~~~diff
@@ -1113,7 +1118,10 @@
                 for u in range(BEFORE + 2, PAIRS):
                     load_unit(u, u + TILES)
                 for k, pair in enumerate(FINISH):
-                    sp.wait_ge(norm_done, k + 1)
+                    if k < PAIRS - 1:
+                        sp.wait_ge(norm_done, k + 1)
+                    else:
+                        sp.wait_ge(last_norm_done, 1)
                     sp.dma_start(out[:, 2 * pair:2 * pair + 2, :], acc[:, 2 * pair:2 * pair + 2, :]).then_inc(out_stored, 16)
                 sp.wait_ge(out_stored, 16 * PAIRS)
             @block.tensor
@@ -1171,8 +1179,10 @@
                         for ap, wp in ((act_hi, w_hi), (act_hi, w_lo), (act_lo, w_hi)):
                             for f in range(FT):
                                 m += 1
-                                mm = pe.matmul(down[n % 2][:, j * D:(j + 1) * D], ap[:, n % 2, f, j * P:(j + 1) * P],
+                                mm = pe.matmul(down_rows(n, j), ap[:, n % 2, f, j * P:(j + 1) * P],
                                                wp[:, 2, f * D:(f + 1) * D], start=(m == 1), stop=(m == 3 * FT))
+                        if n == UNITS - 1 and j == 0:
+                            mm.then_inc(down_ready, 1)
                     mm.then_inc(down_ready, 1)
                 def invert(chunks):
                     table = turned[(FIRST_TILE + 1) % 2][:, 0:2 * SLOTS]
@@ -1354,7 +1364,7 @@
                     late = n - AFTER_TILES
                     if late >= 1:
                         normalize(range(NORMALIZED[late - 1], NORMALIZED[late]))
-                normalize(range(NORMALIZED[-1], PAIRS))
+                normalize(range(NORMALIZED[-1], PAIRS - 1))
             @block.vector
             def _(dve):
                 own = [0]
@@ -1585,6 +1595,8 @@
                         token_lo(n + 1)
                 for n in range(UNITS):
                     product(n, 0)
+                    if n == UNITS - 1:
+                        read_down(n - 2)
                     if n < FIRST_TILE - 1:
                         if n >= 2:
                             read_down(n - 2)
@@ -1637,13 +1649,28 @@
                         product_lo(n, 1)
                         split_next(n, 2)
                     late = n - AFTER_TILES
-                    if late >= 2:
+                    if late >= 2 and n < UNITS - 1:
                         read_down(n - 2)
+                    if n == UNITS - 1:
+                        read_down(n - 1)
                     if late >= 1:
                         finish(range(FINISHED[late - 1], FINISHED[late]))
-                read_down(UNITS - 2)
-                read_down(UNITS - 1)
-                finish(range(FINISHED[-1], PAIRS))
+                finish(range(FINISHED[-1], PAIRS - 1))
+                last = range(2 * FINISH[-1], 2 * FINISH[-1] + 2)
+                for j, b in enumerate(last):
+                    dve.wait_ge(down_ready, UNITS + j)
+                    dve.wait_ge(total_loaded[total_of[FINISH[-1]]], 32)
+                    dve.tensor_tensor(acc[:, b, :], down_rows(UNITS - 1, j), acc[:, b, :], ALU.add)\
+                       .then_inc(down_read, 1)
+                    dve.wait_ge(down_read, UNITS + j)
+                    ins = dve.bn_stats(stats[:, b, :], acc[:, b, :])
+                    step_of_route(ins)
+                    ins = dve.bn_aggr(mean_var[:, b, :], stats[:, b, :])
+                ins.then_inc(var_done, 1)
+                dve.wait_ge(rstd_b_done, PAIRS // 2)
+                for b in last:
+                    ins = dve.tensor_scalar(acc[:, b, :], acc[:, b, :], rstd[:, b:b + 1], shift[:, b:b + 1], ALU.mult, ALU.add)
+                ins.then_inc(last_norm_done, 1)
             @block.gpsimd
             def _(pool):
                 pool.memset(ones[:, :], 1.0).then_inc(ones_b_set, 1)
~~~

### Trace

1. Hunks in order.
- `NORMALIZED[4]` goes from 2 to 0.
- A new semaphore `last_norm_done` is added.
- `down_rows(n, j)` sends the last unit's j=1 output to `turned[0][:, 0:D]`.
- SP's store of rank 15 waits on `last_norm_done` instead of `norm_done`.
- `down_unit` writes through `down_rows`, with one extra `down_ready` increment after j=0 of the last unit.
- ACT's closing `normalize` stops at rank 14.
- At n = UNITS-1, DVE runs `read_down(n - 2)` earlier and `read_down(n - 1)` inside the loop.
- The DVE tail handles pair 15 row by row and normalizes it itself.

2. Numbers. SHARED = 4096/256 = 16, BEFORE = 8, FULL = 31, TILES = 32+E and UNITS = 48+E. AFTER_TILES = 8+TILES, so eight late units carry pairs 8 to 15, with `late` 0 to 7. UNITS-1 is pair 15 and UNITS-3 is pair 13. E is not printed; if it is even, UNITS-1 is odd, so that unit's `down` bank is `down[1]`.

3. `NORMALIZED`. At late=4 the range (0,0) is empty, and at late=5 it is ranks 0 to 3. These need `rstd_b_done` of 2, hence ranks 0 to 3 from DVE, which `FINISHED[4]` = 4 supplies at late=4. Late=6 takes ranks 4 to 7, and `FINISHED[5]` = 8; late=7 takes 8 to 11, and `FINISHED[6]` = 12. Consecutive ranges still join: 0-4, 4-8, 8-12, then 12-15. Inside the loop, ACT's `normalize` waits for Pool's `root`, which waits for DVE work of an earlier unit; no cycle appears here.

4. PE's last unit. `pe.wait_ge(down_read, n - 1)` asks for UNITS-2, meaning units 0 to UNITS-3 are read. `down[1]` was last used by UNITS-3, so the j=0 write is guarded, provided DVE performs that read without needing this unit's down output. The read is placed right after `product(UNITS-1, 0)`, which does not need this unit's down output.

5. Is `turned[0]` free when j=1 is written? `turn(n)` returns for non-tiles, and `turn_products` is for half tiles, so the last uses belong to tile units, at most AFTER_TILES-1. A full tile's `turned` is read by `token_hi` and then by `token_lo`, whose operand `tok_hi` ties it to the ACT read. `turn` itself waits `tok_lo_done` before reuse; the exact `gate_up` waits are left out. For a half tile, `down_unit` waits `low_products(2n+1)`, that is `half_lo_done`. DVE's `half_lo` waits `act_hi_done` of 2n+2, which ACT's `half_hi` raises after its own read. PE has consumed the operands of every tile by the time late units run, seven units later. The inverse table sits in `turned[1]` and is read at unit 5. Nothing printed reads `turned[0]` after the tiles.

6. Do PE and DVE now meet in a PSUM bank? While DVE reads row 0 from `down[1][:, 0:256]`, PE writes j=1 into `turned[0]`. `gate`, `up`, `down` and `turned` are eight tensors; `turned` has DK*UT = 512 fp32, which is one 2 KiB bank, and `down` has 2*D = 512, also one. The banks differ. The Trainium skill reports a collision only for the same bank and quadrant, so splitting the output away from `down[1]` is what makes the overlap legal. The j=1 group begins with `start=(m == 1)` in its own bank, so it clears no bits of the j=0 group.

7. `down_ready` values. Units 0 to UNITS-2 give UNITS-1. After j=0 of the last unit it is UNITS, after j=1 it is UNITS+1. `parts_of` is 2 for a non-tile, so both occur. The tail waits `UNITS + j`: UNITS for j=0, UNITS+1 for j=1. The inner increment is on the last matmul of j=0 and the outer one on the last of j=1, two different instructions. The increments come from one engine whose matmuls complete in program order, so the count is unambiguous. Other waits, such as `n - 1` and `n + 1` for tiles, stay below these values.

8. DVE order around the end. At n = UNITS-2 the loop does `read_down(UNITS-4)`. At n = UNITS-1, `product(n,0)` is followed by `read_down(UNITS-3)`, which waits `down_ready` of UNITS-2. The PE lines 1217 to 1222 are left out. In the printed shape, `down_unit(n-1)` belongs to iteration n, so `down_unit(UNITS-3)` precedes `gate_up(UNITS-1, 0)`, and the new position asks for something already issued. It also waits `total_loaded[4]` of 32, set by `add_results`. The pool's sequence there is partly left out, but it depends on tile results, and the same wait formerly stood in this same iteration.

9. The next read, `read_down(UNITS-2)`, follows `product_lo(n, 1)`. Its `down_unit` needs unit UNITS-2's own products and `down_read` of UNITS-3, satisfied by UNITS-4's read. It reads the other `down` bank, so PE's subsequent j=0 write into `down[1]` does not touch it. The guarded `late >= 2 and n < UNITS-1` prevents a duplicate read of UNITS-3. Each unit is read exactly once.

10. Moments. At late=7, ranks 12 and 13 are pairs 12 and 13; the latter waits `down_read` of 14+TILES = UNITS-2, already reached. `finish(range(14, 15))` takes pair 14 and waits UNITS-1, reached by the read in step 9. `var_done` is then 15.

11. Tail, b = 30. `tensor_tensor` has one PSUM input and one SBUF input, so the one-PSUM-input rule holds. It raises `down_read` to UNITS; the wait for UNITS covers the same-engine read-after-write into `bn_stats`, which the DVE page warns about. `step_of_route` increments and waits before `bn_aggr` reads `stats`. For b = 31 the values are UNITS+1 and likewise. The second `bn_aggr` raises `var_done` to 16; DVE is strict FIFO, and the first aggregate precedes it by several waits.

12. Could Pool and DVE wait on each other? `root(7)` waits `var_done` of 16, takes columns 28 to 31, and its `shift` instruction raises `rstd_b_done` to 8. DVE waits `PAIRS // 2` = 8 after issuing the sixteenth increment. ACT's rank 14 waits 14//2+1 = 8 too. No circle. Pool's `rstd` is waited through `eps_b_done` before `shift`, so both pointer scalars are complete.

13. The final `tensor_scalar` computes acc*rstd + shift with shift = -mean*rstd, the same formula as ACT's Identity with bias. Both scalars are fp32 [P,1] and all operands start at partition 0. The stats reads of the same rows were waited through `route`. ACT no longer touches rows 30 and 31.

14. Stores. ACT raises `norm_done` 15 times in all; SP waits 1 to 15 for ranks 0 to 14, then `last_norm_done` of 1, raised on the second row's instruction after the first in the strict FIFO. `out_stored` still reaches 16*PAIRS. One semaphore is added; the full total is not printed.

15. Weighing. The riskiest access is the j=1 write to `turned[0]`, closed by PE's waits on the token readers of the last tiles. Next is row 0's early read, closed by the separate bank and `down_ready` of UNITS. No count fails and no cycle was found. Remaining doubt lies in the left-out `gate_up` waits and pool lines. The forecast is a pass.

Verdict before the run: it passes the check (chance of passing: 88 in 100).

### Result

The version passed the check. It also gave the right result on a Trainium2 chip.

- [What you are asked to do]:
Beginning at the line above that contains "1. Hunks in order.", return each line exactly through the line that contains "4. PE's last", and no others.

- [The answer]:
1. Hunks in order.
- `NORMALIZED[4]` goes from 2 to 0.
- A new semaphore `last_norm_done` is added.
- `down_rows(n, j)` sends the last unit's j=1 output to `turned[0][:, 0:D]`.
- SP's store of rank 15 waits on `last_norm_done` instead of `norm_done`.
- `down_unit` writes through `down_rows`, with one extra `down_ready` increment after j=0 of the last unit.
- ACT's closing `normalize` stops at rank 14.
- At n = UNITS-1, DVE runs `read_down(n - 2)` earlier and `read_down(n - 1)` inside the loop.
- The DVE tail handles pair 15 row by row and normalizes it itself.

2. Numbers. SHARED = 4096/256 = 16, BEFORE = 8, FULL = 31, TILES = 32+E and UNITS = 48+E. AFTER_TILES = 8+TILES, so eight late units carry pairs 8 to 15, with `late` 0 to 7. UNITS-1 is pair 15 and UNITS-3 is pair 13. E is not printed; if it is even, UNITS-1 is odd, so that unit's `down` bank is `down[1]`.

3. `NORMALIZED`. At late=4 the range (0,0) is empty, and at late=5 it is ranks 0 to 3. These need `rstd_b_done` of 2, hence ranks 0 to 3 from DVE, which `FINISHED[4]` = 4 supplies at late=4. Late=6 takes ranks 4 to 7, and `FINISHED[5]` = 8; late=7 takes 8 to 11, and `FINISHED[6]` = 12. Consecutive ranges still join: 0-4, 4-8, 8-12, then 12-15. Inside the loop, ACT's `normalize` waits for Pool's `root`, which waits for DVE work of an earlier unit; no cycle appears here.

4. PE's last unit. `pe.wait_ge(down_read, n - 1)` asks for UNITS-2, meaning units 0 to UNITS-3 are read. `down[1]` was last used by UNITS-3, so the j=0 write is guarded, provided DVE performs that read without needing this unit's down output. The read is placed right after `product(UNITS-1, 0)`, which does not need this unit's down output.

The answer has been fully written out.